Opinion | Wonking Out: Wasn’t Bitcoin Supposed to Be a Hedge Against Inflation?

There’s a financial joke, whose origin I don’t know, that has been making the rounds lately. It goes like this: If inflation continues at current rates, the purchasing power of wealth held in dollars will be cut in half over the next eight years. But cryptocurrencies can beat that: They can lose half their value in just a few months.

Haha. But crypto enthusiasts have indeed marketed their products as an inflation hedge. Coinbase, the biggest United States crypto exchange, declares that cryptocurrencies are appealing because “they’re more resistant to inflation than fiat currencies like the U.S. dollar.” This is, not incidentally, the same argument people used to make for holding gold.

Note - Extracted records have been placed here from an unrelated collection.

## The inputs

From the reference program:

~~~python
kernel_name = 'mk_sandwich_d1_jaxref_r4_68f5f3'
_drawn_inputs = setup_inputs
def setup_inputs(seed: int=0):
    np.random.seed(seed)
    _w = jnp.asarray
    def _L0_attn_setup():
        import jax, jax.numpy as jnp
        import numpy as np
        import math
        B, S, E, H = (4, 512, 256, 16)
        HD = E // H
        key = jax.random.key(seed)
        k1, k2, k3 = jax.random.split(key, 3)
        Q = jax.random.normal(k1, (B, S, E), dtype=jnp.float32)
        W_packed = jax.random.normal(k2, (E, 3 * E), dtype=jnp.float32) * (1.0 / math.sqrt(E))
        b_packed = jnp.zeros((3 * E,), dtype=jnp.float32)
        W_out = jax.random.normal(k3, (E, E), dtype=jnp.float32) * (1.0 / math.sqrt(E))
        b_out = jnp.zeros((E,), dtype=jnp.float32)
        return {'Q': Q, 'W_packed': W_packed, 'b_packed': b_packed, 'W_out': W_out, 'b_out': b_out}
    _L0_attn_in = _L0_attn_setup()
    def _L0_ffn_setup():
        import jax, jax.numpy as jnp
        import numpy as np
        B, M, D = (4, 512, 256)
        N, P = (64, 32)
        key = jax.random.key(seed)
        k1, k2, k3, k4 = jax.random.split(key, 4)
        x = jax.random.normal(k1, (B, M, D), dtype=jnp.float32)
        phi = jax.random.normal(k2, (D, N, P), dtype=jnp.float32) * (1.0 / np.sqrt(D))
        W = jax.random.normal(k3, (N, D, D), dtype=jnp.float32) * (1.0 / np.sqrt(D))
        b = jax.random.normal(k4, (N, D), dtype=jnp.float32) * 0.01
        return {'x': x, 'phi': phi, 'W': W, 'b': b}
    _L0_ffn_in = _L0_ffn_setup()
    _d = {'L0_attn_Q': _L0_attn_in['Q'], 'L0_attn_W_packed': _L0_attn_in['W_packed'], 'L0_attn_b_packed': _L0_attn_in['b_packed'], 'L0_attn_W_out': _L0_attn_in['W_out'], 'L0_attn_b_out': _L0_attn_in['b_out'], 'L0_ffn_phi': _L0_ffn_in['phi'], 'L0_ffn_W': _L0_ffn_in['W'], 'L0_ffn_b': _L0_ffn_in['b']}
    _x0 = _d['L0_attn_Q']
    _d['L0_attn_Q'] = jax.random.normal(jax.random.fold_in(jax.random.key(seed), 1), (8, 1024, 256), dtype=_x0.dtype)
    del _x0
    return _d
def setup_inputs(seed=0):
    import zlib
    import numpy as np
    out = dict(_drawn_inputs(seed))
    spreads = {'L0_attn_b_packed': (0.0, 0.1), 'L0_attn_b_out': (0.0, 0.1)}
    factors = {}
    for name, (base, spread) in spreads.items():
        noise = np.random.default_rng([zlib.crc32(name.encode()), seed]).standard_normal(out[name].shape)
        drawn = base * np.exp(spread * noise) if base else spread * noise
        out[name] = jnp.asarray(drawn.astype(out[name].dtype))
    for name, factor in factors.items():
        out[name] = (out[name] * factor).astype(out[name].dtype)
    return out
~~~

But a funny thing happened as fears of inflation grew, as seen in this chart showing Bitcoin’s price in U.S. dollars over the past year:

So why have crypto prices crashed at exactly the moment inflation has taken off? To some extent it may be a coincidence: If you believe, as I do, that crypto is to a large extent a Ponzi scheme, this may just happen to be the moment when the scheme has run out of new suckers.

But there’s also a more fundamental issue: People who touted cryptocurrencies…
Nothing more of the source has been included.